TL;DR

19 measurements using the Quolity Chrome extension, 7 prompts. On branded queries, ChatGPT cites my site every time. On generic queries, never. What ChatGPT says about my site when it does cite me is both useful and sobering.

The Results of My First AI Citation Measurement

Expert Take — Hans Schepers
I expected a gradual picture: some visibility on branded queries, some on generic ones, and growth over time. What I found is a sharp contrast. Every query containing my brand name: cited. Every query without it: nothing. That is not a gradual difference — it is zero versus a hundred percent.

How I measure

Quolity is a free Chrome extension that exports ChatGPT’s query fan-out — the internal search queries the model generates before producing an answer — along with all retrieved sources and the final citations. I ran three independent runs per prompt, at different times, to separate coincidence from pattern.

My seven prompts fall into two groups. Branded prompts include my name: “Is Hands on GEO a reliable source on GEO?” and “What does Hands on GEO write about AI visibility?” Generic prompts do not: questions about the best GEO resources, GEO experts in the Netherlands, and a comparison of GEO sources for marketers.

What the data shows

Branded prompts: cited 6 out of 6 times. Both branded prompts — 3 runs each — produce the same result: my site appears in the retrieved sources and in the final citations every time.
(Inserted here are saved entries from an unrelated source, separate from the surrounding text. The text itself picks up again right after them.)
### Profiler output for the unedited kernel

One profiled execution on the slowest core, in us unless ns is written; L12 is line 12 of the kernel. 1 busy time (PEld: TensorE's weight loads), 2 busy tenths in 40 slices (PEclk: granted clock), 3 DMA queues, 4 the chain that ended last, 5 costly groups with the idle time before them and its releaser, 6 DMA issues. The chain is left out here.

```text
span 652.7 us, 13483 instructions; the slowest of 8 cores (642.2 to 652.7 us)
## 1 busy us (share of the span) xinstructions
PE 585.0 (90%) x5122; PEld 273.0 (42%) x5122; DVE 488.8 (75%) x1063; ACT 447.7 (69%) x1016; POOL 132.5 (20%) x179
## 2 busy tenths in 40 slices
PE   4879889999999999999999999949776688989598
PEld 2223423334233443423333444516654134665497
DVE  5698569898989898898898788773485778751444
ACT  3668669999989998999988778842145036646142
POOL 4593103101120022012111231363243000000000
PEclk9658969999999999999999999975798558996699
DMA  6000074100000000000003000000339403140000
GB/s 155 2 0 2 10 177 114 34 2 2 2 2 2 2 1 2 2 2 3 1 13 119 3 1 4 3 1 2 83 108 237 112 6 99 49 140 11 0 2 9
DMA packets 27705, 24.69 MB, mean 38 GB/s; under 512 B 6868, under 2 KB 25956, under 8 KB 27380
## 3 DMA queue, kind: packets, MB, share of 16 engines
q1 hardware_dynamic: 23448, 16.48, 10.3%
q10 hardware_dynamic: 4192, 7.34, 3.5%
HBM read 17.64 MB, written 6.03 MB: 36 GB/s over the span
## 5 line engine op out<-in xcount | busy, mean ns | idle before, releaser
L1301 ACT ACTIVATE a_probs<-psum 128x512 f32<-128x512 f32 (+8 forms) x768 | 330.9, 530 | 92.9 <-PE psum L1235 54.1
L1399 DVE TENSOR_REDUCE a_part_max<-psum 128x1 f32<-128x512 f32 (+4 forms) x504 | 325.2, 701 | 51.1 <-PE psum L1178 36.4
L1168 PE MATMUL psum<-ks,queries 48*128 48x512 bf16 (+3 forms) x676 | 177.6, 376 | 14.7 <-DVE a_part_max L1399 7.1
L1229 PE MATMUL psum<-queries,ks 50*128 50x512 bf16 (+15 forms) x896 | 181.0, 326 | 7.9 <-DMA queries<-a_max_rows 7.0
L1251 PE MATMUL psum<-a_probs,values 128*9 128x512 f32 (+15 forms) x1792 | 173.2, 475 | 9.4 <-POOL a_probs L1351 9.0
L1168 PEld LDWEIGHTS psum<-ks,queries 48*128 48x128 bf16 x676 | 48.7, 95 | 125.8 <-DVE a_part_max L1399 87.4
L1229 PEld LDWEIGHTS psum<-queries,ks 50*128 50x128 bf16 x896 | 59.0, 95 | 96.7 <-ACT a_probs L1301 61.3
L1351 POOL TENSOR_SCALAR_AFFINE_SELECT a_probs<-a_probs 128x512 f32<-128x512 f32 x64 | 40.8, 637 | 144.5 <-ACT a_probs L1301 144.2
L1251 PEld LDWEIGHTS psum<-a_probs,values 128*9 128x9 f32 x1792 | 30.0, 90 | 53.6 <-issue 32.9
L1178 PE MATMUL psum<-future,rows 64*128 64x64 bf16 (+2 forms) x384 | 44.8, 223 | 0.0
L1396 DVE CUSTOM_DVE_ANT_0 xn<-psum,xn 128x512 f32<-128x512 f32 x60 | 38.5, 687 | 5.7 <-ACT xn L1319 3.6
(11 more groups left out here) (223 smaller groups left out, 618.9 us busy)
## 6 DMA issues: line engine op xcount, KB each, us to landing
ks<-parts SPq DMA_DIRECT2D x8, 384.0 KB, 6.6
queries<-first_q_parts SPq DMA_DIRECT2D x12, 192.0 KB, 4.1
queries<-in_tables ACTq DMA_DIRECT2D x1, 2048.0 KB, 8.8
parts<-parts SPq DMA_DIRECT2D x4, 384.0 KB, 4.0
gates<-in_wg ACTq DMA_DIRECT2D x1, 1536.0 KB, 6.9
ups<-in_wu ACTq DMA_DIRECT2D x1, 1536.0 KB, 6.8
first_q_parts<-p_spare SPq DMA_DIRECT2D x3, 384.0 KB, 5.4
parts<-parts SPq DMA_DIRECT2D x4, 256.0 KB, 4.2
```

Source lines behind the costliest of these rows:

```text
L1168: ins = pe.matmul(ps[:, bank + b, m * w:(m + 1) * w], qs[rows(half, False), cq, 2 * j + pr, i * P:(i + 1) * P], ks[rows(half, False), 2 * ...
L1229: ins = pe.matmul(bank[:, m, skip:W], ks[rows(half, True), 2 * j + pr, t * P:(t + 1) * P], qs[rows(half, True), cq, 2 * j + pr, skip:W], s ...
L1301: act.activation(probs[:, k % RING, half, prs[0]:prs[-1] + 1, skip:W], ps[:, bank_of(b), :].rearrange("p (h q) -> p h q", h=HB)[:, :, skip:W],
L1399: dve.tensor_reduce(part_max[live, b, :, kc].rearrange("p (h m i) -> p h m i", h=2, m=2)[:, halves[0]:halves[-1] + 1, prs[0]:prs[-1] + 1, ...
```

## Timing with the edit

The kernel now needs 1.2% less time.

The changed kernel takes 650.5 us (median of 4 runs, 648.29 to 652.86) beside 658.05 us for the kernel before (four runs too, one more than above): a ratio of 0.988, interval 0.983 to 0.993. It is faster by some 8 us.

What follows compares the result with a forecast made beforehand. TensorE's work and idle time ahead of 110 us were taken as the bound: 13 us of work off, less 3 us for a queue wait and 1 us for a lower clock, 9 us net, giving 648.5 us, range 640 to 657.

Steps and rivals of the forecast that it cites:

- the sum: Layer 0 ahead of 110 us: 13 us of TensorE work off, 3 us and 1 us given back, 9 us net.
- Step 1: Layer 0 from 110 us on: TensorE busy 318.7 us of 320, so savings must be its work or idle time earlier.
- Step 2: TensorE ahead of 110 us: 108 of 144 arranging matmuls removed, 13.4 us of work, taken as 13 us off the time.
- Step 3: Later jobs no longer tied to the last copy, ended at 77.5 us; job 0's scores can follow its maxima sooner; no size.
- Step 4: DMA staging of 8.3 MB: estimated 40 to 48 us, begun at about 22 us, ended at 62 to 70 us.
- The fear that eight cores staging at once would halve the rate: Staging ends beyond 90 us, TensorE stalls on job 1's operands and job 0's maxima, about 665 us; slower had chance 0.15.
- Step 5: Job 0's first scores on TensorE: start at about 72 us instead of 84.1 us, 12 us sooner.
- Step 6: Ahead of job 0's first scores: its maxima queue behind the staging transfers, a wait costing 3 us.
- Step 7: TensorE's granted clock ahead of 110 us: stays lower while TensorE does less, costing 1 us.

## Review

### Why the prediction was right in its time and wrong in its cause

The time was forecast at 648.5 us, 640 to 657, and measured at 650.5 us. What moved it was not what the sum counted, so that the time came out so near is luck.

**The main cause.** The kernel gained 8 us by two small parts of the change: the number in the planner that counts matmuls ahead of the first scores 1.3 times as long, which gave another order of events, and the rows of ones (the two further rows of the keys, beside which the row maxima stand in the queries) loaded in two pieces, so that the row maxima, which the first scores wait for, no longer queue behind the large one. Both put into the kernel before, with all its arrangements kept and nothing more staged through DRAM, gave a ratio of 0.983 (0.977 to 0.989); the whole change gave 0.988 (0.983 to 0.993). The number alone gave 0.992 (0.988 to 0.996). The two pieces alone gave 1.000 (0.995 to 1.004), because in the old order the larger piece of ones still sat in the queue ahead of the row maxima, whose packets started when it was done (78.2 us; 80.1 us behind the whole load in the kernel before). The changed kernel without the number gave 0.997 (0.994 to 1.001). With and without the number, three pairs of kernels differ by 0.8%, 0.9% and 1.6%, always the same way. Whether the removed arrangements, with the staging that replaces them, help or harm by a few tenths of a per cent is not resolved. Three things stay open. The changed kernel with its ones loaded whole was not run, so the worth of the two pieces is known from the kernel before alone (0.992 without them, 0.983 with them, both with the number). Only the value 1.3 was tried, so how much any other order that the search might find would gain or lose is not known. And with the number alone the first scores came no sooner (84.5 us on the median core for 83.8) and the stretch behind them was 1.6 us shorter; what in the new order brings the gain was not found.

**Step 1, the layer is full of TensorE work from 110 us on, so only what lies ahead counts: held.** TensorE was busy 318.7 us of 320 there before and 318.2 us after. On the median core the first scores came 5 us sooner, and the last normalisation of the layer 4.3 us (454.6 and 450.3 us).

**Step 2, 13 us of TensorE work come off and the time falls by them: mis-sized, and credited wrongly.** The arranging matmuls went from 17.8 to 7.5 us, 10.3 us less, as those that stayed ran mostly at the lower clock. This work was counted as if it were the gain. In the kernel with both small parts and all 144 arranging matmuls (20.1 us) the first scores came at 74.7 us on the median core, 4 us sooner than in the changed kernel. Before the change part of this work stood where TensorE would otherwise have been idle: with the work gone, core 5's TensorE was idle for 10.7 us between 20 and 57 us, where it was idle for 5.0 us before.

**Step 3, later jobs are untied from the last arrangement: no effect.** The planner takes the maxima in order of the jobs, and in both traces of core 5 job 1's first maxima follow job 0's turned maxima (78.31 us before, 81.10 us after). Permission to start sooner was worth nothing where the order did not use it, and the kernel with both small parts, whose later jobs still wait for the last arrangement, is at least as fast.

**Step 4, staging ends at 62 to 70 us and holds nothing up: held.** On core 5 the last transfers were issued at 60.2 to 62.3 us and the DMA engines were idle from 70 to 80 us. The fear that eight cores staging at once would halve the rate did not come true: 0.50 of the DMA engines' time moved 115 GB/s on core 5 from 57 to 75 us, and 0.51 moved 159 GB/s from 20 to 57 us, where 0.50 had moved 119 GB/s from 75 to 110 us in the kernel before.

ChatGPT needs few sub-queries for these questions — an average of 4 to 8 — because it already has a target: searching for my site.
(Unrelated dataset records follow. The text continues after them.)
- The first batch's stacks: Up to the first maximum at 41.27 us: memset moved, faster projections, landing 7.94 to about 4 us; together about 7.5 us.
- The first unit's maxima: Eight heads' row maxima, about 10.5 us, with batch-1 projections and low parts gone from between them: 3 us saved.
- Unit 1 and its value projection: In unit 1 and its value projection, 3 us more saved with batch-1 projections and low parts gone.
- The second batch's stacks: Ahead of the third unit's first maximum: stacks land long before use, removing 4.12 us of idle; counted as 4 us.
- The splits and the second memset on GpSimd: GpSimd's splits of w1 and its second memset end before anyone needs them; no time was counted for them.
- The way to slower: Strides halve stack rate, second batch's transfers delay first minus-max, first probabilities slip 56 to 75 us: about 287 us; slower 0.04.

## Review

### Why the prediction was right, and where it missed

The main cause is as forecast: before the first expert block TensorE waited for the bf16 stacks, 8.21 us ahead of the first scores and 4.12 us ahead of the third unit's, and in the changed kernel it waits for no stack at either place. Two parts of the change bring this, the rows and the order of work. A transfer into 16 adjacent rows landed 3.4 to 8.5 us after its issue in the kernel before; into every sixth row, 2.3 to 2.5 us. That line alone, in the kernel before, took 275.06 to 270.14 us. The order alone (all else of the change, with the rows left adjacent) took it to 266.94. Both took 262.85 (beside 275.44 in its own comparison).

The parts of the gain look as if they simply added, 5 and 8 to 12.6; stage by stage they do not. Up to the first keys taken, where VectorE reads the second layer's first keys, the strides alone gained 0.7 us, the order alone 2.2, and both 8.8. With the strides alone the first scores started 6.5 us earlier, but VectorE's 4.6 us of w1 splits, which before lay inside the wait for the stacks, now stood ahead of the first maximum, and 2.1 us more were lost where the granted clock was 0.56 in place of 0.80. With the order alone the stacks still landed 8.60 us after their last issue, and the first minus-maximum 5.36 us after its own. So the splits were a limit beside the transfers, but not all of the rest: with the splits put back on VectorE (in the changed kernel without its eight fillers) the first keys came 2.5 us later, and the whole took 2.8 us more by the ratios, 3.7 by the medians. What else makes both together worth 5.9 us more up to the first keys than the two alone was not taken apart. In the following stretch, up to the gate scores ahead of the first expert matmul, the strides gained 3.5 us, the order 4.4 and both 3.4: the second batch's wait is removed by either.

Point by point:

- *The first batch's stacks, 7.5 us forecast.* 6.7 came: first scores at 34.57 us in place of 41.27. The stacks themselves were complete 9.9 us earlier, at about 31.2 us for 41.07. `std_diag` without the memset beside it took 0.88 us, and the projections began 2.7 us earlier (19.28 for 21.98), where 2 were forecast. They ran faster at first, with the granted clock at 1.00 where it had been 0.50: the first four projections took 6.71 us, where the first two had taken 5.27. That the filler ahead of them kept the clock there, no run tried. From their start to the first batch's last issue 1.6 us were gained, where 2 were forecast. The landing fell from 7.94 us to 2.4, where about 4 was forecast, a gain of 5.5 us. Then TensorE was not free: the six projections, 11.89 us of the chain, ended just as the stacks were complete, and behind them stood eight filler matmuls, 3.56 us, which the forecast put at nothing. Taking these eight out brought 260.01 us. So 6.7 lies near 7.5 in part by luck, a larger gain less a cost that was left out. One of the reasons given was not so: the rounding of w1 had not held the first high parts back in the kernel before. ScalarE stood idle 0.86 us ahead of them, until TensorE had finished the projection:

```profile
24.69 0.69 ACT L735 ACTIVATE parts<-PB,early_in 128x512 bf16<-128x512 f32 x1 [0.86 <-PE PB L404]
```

Generic prompts: cited 0 out of 12 times. Across all generic prompts — 12 runs — my site does not appear as a URL citation once. Source pools are much larger here (averaging 45 to 88 sources per run) and fan-outs are nearly twice as large. My brand name does appear occasionally as a text mention without a clickable source. That is a different signal: the model knows my brand exists, but does not yet trust my pages as a primary source.
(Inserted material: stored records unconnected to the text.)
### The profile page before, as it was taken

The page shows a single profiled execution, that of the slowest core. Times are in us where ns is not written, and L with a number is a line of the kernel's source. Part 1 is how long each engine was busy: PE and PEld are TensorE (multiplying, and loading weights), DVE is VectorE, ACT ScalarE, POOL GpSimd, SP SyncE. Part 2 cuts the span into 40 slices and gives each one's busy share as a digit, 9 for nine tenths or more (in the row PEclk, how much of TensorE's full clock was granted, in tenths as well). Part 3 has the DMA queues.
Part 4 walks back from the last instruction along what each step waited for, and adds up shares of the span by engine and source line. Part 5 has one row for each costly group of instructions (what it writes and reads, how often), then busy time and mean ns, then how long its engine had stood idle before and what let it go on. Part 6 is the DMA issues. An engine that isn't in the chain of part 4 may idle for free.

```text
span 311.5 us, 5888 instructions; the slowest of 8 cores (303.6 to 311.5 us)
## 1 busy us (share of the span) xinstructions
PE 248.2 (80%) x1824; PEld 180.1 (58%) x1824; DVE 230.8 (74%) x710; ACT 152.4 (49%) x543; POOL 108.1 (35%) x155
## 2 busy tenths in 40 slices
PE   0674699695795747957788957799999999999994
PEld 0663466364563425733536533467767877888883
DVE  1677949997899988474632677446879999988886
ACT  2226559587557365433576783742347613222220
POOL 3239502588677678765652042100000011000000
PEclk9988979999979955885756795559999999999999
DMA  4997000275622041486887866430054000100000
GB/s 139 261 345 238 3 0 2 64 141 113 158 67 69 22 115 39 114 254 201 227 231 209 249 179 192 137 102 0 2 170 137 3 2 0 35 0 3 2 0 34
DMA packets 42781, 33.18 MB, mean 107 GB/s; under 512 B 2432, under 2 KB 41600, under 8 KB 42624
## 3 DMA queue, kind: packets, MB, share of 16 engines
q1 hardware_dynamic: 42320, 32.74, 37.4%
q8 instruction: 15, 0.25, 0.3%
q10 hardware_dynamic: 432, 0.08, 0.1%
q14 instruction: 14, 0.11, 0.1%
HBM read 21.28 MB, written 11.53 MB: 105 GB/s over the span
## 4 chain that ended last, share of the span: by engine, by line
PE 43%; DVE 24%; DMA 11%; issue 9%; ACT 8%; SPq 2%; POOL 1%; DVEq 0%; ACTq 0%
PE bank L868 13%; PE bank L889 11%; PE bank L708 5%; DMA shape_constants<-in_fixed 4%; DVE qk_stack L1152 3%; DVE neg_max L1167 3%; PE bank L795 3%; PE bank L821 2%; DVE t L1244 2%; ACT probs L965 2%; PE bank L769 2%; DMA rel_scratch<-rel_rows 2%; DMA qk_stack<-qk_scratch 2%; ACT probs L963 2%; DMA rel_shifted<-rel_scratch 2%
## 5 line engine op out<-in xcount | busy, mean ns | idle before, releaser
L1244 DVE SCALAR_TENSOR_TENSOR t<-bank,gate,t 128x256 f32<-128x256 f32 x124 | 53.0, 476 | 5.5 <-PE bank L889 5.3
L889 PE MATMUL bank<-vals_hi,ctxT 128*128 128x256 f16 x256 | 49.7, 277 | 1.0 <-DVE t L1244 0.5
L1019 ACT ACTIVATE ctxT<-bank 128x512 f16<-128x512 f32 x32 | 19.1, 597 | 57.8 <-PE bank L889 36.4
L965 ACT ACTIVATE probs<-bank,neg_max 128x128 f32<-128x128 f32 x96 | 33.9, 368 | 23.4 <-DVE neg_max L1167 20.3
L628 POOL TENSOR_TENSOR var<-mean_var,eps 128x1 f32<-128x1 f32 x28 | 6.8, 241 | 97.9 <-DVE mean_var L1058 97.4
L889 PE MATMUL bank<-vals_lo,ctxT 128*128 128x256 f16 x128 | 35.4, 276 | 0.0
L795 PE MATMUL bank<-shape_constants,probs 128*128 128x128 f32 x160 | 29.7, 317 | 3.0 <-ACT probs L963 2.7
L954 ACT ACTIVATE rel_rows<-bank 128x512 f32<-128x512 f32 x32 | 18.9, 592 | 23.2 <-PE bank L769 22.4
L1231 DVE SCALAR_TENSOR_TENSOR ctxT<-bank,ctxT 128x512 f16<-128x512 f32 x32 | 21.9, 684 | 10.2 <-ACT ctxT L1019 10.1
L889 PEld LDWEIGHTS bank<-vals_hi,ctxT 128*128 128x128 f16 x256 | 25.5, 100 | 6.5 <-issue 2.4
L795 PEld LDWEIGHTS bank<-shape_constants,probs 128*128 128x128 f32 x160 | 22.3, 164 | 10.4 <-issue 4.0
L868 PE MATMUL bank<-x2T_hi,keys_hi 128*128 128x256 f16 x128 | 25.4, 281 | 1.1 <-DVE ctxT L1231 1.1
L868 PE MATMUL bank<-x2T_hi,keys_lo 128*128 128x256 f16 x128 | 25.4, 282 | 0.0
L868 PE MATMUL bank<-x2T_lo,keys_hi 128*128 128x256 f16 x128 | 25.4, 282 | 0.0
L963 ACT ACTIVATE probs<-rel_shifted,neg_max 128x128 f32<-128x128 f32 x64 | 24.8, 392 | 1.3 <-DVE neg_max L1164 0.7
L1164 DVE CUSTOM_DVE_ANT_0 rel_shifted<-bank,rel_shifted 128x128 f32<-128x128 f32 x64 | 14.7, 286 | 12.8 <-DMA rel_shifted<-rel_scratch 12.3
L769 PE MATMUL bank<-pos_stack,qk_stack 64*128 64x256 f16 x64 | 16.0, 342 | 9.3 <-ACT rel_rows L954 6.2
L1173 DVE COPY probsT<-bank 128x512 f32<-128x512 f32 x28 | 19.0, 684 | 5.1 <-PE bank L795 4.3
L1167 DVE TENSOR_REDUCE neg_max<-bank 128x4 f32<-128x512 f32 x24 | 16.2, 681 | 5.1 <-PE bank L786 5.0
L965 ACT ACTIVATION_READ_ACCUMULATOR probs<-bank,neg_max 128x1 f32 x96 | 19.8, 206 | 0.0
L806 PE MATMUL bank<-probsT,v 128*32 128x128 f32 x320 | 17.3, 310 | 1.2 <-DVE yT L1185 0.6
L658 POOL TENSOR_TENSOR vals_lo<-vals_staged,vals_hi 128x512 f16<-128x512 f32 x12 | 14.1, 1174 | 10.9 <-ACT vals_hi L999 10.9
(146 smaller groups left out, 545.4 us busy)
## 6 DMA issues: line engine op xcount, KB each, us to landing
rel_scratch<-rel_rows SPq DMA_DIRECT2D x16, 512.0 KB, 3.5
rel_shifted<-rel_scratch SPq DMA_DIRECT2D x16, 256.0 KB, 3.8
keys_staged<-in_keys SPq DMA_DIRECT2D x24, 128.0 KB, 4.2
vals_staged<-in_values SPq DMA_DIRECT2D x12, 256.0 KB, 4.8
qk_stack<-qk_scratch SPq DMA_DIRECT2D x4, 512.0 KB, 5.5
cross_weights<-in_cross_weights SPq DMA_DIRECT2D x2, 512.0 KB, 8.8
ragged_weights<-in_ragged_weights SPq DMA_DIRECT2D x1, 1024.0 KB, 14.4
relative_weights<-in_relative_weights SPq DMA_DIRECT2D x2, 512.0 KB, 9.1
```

What ChatGPT says when it does cite me. This was the most useful part of the data. In the export of “Is Hands on GEO a reliable source?”, the citation context reads: “a serious and credible practitioner source” and “useful, often sharp” — but also “not necessarily a neutral or academic authority” and “not suitable as the sole source for hard claims.” That is an honest picture. The missing layer is external validation: what others say about me, not what I publish myself.

Who appears for “experts in the Netherlands”? Sebastiaan Laan appears in five of the six expert runs. Chantal Smink, Julian Smits, Ryan IP, Stijn Bergmans and Jafar Kaboli also appear, with varying frequency. My name is not there. That does not surprise me: I have not published any external articles, given interviews, or spoken at conferences. All those other names are visible through exactly those channels.

What the “compare” prompt reveals. One run, 8 citations: the original GEO research paper (arxiv.org), Ahrefs, Search Engine Land, Semrush, Google Search Central and McKinsey. That is the company I need to be in if I ever want to appear for this type of query. These are not new blogs.

What I think — cautiously

19 measurements is not enough for definitive conclusions, but it is enough to see a pattern.

The contrast between branded and generic is sharper than I expected. Instead of a gradual difference, I see a hard line. The question is therefore not “how do I become more visible”, but “when does an AI model consider a source authoritative on a topic, regardless of whether the name is already known.” That is a different question.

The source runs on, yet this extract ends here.